По лицу мальчишки было видно, что эти аргументы его ничуть не убедили.
— Давай спросим у местных жителей.
Женька только плечами пожал: мол, спрашиваете, если есть такая охота.
— Почтенный Олус, не скажете ли нам, как называются эти деревья, что растут вдоль берега.
Благородный сет, размышлявший о чём-то у костра, поднял голову.
— По правде сказать, почтенный Мирон, мне это неведомо. Могу лишь сказать, что деревца эти не принадлежат к числу благородных, кои приличествует высаживать в садах при виллах. Вот если бы это были кипарисы или олеандры…
— Понятно, — кивнул Нижниченко. — Ладно, подождем благородного Порция Простину Паулуса.
— Думаю, что смогу вам помочь, — вступил в разговор Наромарт. — Это дерево называется серебристый лох.
На морритском это название звучало как "эргенто горлукс", но русский перевод сомнения не вызывал.
— А не ива? — с легкой улыбкой переспросил Мирон.
— Нет, конечно, не ива. Достаточно сравнить их плоды, чтобы увидеть разницу.
— Ну что, убедился, или ещё благородного Маркуса спросим? Вон, наши купальщики возвращаются. И вовремя, как раз каша поспела.
— Ладно, лох, так лох, мне-то что, — согласился подросток. — Только у нас лохами называли некоторых…
— Я знаю, — улыбнулся Нижниченко. — Лохом можно много кого назвать. Есть ещё такие рыбы — лохи.
— Прямо школа какая-то получается, — вздохнул Женька. — Тут тебе и ботаника, и зоология.
— Не нравится?
— Да нет, почему… По-всякому, интереснее, чем в классе сидеть и картинки в учебнике рассматривать…
Свежий воздух и долгое путешествие способствовали хорошему аппетиту. Ужин срубали почти мгновенно, только Женька положил себе чуть-чуть, и еле шевелил ложкой. Впрочем, к тому, что подросток ест мало и неохотно, все уже привыкли.
После ужина Гаяускас вытащил из чехла ценику и принялся за настройку инструмента.

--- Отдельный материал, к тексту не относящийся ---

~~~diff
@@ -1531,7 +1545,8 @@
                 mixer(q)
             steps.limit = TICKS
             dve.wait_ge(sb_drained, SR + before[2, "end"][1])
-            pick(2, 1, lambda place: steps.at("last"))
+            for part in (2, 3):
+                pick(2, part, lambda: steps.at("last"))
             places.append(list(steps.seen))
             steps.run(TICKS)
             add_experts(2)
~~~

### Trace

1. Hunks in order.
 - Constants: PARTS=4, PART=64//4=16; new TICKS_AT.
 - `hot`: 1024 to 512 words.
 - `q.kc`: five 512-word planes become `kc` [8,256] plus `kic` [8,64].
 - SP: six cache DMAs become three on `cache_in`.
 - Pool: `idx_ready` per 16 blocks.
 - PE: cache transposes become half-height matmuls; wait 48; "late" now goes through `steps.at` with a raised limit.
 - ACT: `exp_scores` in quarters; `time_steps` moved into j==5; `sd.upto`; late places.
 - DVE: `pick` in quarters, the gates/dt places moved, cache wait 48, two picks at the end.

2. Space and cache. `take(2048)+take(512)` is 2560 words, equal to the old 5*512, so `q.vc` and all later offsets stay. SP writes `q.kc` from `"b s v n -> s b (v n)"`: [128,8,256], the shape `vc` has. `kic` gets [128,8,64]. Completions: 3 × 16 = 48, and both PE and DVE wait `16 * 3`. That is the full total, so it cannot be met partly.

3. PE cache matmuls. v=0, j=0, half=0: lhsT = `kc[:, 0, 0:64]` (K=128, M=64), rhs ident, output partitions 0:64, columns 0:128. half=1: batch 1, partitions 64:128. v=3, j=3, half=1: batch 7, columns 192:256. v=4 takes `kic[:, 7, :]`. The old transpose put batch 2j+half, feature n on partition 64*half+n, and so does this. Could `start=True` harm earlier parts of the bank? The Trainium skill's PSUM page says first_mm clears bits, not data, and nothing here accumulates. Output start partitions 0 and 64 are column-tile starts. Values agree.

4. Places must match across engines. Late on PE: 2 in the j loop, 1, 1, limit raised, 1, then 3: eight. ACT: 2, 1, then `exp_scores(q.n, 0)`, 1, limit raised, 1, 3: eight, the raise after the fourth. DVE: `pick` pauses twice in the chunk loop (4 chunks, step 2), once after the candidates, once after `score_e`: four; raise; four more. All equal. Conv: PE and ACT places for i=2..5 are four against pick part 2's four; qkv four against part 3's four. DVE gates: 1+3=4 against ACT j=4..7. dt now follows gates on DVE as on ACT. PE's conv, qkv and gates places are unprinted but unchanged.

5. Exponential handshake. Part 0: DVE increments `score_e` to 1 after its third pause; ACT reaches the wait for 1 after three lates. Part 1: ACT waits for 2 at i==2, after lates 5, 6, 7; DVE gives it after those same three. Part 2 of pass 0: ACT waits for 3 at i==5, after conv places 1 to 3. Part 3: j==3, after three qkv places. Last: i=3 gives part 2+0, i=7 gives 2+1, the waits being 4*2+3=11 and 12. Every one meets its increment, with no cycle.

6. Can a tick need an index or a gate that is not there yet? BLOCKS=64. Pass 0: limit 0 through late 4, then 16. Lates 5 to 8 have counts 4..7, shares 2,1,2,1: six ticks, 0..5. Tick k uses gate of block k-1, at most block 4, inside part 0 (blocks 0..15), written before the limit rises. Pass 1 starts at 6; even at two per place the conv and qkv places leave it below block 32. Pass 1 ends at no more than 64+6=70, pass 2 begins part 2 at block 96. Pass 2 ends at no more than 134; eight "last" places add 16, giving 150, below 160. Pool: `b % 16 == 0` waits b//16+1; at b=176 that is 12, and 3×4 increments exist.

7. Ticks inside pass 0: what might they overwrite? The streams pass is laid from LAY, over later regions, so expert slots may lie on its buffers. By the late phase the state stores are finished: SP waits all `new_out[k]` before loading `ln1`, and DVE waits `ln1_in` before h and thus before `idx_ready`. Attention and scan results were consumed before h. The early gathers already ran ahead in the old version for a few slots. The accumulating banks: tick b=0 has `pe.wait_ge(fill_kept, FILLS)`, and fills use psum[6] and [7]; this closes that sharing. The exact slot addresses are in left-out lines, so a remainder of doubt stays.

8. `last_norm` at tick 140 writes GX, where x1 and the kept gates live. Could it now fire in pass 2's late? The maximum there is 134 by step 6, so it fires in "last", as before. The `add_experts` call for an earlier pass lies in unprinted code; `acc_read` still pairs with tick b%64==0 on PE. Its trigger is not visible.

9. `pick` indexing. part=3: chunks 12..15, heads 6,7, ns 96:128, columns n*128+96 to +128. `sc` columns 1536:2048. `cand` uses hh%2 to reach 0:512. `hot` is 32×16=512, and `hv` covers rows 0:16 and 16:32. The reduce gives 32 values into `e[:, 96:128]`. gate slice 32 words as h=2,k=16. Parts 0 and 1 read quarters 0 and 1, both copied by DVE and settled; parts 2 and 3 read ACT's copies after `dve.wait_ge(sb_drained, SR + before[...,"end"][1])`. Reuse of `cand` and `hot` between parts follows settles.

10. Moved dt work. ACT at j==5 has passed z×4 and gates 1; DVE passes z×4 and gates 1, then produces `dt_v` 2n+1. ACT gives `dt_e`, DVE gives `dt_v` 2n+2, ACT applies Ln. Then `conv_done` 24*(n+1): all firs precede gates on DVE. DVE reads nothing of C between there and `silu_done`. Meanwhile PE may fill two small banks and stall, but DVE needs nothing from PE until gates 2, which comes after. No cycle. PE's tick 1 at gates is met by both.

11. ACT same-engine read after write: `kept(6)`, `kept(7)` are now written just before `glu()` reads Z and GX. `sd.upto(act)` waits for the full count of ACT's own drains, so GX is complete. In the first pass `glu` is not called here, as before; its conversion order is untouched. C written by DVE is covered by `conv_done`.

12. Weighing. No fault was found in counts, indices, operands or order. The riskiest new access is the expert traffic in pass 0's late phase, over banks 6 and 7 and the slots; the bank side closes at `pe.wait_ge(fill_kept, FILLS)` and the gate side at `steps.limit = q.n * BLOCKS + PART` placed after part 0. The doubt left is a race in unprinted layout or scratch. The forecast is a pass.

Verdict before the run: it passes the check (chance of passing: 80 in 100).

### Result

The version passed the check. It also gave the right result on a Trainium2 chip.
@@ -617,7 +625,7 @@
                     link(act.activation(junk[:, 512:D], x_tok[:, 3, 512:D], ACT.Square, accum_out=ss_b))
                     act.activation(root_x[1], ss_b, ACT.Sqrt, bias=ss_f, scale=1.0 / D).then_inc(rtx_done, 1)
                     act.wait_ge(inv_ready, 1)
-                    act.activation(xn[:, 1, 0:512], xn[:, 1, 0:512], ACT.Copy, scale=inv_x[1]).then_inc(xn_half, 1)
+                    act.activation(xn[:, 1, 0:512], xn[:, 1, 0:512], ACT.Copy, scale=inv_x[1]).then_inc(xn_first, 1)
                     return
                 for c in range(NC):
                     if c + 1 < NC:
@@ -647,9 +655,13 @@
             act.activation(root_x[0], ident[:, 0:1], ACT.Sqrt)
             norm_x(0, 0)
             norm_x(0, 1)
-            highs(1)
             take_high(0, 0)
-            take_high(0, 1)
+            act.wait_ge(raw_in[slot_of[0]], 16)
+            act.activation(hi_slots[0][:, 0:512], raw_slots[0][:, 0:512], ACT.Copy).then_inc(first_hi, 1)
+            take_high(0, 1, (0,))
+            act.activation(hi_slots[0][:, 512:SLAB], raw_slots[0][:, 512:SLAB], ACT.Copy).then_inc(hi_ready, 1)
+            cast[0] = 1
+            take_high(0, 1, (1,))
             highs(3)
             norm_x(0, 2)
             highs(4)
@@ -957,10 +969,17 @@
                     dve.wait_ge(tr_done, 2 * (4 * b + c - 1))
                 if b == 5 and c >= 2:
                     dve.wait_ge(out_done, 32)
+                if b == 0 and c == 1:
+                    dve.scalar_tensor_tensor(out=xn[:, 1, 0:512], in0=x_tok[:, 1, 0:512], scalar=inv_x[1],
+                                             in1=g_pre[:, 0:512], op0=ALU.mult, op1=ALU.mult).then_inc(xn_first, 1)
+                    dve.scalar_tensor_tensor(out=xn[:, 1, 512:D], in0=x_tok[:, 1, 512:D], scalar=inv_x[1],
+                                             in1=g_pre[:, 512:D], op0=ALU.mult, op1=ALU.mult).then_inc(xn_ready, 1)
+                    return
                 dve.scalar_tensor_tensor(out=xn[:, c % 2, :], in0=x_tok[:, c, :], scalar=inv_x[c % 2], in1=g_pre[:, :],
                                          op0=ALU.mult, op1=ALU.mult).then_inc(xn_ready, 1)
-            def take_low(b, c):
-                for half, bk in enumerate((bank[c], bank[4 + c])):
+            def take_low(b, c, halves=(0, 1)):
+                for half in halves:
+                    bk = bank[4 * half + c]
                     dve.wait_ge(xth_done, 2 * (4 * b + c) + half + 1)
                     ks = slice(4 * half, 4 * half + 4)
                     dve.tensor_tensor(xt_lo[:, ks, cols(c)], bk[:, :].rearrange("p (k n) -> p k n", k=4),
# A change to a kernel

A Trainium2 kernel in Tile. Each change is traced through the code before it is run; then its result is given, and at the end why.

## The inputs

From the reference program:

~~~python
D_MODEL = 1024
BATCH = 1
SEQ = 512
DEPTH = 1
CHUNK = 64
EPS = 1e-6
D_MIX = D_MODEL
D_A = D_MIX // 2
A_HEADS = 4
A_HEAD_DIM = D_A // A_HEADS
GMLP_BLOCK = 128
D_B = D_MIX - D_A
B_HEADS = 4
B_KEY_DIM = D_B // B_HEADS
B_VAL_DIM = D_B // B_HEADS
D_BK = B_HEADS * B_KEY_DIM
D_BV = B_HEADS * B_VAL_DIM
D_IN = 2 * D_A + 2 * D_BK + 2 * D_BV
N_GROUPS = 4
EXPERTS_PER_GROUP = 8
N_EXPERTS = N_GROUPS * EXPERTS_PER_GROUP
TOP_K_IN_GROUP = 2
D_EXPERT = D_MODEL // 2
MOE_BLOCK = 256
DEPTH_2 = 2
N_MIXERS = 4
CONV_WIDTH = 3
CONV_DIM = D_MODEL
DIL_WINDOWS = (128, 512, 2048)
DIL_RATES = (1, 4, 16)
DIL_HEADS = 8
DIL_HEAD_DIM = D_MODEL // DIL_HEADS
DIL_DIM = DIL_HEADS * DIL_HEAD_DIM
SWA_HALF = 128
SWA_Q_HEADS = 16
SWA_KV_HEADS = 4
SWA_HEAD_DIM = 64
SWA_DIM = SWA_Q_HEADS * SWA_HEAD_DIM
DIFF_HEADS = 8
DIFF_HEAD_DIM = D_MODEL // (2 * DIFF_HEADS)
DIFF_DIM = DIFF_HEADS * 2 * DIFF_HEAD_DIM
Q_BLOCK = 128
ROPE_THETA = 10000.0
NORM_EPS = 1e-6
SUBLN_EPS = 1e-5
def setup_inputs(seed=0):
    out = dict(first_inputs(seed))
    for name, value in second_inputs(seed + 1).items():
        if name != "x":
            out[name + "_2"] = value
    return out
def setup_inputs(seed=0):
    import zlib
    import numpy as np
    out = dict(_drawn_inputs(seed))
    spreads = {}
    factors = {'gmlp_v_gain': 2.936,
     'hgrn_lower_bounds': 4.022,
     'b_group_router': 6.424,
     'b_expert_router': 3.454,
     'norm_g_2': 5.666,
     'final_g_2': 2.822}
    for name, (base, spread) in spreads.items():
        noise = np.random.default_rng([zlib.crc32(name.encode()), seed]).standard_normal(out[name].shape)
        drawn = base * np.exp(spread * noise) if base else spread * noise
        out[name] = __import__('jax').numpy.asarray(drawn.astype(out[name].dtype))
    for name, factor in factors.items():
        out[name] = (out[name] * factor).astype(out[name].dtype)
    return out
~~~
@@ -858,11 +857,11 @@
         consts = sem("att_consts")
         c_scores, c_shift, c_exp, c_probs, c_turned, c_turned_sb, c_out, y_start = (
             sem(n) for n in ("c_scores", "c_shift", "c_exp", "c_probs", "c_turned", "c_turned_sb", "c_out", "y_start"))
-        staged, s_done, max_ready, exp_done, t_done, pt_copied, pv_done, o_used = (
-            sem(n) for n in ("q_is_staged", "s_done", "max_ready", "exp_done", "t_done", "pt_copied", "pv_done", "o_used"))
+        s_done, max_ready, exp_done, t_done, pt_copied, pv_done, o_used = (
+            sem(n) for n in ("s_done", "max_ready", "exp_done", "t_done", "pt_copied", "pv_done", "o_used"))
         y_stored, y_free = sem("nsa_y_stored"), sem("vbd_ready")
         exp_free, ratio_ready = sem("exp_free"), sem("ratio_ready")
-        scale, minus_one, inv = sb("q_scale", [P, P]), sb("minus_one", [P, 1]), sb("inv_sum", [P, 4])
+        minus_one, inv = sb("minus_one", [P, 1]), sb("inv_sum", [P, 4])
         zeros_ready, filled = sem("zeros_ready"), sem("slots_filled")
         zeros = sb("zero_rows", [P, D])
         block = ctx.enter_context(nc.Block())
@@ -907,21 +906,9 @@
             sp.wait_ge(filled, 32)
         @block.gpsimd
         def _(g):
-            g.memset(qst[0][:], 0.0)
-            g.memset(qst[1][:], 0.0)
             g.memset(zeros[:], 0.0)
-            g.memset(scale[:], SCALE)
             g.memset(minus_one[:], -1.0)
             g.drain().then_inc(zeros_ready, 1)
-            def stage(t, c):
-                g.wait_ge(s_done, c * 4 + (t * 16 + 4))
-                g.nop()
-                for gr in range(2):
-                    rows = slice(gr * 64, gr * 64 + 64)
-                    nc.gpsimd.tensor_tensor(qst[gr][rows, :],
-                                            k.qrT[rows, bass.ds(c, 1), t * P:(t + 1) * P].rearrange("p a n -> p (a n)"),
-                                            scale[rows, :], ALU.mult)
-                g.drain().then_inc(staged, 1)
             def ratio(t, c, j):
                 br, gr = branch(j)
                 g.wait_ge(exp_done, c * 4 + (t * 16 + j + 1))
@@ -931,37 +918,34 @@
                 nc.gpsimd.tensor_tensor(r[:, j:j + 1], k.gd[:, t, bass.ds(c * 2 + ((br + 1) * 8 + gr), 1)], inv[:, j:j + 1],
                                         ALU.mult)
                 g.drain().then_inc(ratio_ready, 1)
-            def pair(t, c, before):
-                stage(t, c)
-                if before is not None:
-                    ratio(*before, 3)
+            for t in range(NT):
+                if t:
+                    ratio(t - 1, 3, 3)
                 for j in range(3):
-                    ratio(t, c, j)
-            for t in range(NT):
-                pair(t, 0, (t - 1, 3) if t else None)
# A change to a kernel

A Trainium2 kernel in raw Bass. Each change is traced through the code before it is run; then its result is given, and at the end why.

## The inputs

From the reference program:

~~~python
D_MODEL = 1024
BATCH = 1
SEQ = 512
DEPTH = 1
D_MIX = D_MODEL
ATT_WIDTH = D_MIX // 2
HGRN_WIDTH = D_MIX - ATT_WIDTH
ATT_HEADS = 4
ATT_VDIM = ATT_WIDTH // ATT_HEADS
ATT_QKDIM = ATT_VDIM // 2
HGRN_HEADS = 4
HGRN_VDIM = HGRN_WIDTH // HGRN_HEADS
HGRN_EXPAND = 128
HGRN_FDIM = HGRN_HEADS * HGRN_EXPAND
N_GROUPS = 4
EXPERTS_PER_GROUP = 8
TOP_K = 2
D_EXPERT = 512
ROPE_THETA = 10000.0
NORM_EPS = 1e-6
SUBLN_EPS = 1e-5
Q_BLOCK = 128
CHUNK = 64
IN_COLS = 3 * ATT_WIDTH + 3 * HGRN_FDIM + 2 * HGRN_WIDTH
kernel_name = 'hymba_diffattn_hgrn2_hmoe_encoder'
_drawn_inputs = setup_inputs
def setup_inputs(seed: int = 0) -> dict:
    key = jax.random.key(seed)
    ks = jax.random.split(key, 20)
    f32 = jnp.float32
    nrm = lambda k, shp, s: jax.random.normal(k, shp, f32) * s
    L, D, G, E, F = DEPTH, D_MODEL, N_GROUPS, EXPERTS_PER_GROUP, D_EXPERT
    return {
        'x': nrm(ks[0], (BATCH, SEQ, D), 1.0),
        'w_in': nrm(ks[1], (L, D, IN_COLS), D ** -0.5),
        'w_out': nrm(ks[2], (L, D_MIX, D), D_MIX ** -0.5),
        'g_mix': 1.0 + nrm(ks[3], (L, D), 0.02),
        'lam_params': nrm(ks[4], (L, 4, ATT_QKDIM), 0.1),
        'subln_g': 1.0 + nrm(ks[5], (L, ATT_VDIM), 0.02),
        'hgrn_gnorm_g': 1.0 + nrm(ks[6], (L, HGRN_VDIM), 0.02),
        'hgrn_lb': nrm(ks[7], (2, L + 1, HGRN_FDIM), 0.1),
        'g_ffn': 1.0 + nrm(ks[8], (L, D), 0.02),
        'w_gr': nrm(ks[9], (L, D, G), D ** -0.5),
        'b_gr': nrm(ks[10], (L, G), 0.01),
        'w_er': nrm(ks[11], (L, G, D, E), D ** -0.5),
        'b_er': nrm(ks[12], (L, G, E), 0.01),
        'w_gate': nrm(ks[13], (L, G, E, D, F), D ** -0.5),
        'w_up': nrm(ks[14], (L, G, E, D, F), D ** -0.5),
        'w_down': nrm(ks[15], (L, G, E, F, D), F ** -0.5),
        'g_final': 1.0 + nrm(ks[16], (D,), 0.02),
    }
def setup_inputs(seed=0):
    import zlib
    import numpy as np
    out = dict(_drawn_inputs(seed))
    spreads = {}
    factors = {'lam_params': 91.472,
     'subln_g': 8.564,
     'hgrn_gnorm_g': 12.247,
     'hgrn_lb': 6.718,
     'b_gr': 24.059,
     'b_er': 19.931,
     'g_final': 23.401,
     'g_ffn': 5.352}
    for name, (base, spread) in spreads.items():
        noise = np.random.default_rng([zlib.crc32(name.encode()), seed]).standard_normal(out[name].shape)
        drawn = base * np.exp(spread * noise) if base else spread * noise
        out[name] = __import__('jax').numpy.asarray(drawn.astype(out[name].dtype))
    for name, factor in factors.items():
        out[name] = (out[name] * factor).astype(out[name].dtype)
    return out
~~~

Родиться в семье музыковеда не означает стать хорошим музыкантом. Но и не научиться обращаться с музыкальными инструментами практически невозможно. Балис, хоть и проходил в музыкальную школу чуть больше года, но на пианино и гитаре играть научился. Конечно, впрямую использовать знания не было никакой возможности: дома Гаяускас играл на шестиструнной гитаре, иногда — на двенадцати. Уже позже, в «Кировухе» освоил семиструнку. У ценики струн было восемь, собранные в четыре пары.
— Благородный Маркус, ты, случайно, не знаешь, как с ней обращаться?
— Благородному лагату возиться с ценикой не пристало, — в голосе кагманца привычно сочетались шутливость и серьезность. — Вот если бы у тебя была олинта, я бы сыграл. А на этом… Чего проще — бери аккорды и аккомпанируй.
— Чему?
— Что значит — чему? Тому на чём играют.
— Прости, благородный лагат, но у нас нет другого инструмента. Я собираюсь играть на этом.